Terrorist attacks have become a common everyday problem. Thus, an international legal body which can hold perpetrators accountable is direly needed. Therefore, the importance of a binding UN Security Council Resolution is strongly felt, such as the ones which established the ad hoc Tribunals for the former Yugoslavia and for Rwanda, to establish an international court against terrorism. Any binding document of the United Nations, or any international treaty, should insert a definition of terrorism that is broad enough to leave space for interpretation to such a Court. The Court should not only be independent from any external influences, but should also be able to judge acts of terrorism case by case, to impartially decide whether an act falls under the general crime of terrorism. This way, this Court would be able to try not only ISIS militants, but all terrorists in general, through cooperation with national courts of third countries and with the International Criminal Court.
GICJ’s Appeals to the Secretary-General, the High Commissioner, and the International Community
In its urgent appeal to the Secretary-General, GICJ urgently called for the Mandate of the Investigative Team to cover all the crimes committed in Iraq by ISIS and all other actors, especially the militia. The tribunal to be established should play the role of independent and impartial judge of crimes committed by terrorist groups, with a mandate to prosecute any terrorist acts. In its urgent appeal to the High Commissioner, GICJ called upon Mr. Zeid Ra'ad Al Hussein to employ his good offices with the Secretary-General to encourage the efforts to render the Mandate inclusive.
GICJ reckoned that, on the contrary of what is stated in Resolution No. 2379, it would be impossible for this independent tribunal to work in cooperation with national courts, and to complement investigations carried out by Iraqi authorities. While the High Commissioner has called on the Iraqi government to establish a special judicial oversight body to make recommendations on legal reforms allowing for due process and fair trial standards, GICJ noted that it is very unlikely that such a body would be able to strengthen or change Iraq’s judicial system in a timely manner, due to existing corruption in the entire system.
We therefore called for the High Commissioner’s support for the inclusivity of the Mandate of the Investigative Team, made up of independent judges, which can guarantee fair trials and put an end to impunity. We emphasized that the most pressing priority at the moment must be to adopt necessary measures as soon as possible to ensure the protection of civilians.

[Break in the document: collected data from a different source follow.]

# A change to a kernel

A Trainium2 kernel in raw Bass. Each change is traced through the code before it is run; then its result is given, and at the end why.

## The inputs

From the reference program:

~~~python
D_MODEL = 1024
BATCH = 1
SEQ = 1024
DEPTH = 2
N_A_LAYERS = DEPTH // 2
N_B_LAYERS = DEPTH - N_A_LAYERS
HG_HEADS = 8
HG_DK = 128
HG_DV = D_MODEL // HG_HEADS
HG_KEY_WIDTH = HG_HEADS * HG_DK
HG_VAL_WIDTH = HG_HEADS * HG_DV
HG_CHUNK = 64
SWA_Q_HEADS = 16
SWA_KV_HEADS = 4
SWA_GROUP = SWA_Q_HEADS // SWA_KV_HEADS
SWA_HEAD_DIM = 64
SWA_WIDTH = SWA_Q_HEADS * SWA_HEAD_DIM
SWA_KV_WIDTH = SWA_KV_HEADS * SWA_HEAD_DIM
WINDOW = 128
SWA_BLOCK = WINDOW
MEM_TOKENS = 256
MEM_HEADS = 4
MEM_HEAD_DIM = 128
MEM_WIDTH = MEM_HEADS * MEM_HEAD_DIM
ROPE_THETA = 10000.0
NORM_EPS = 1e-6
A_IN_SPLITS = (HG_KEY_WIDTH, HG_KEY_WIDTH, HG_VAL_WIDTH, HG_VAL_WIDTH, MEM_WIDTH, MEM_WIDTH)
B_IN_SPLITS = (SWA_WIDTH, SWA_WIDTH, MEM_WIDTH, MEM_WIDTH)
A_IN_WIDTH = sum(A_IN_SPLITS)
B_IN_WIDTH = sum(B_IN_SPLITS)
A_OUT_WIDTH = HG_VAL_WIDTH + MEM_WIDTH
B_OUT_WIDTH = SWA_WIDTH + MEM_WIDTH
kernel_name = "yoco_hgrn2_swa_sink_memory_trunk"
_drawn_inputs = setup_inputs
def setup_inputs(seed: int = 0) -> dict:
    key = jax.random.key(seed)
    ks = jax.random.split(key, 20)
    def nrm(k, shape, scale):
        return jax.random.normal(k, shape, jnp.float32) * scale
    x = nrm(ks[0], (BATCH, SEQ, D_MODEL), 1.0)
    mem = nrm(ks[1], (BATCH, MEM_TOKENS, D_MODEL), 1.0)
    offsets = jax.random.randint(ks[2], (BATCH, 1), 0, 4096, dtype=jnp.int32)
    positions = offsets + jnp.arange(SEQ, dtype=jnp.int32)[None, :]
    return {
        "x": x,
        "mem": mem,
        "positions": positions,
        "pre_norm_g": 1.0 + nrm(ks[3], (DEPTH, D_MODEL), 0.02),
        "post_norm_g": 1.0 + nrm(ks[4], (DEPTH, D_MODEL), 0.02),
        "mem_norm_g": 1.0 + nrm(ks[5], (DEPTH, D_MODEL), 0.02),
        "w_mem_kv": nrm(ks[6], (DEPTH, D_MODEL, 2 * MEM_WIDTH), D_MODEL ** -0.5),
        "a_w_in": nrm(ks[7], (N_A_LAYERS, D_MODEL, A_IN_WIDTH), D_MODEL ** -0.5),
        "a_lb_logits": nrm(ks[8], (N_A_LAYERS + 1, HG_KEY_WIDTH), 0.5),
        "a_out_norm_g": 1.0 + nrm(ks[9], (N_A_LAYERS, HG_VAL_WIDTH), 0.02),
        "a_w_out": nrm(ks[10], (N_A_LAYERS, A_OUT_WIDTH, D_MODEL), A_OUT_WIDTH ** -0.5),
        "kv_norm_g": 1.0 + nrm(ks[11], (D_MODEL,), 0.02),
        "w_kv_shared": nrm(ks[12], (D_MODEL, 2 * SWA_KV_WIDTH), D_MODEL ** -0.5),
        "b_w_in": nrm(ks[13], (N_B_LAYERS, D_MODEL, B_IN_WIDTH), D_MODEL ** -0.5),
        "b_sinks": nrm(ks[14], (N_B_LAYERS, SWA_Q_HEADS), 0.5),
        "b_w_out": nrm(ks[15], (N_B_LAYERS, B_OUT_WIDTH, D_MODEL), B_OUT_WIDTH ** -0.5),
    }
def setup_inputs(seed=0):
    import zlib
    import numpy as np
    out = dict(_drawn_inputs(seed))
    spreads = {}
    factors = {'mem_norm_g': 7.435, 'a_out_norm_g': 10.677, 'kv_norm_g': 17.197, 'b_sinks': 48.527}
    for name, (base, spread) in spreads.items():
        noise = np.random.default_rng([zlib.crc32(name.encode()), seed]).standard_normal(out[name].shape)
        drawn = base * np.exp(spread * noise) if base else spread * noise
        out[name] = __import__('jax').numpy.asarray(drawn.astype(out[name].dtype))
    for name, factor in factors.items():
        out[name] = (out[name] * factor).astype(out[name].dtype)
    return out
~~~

In the past, GICJ has repeatedly appealed to the United Nations, to ask that impunity be fought and to ensure that the crimes committed by all actors to the conflict, including the militia, are finally brought to an end. Therefore, since the organization has more than once asked for independent and impartial investigations to be brought on, an international court against terrorism appears to be the best solution. For this reason, GICJ urges the UN to take into account all of the evidence that has been brought to their attention over the years, to work at creating an international legal body which can ensure accountability for acts committed by ISIS and all other terrorist groups in Iraq.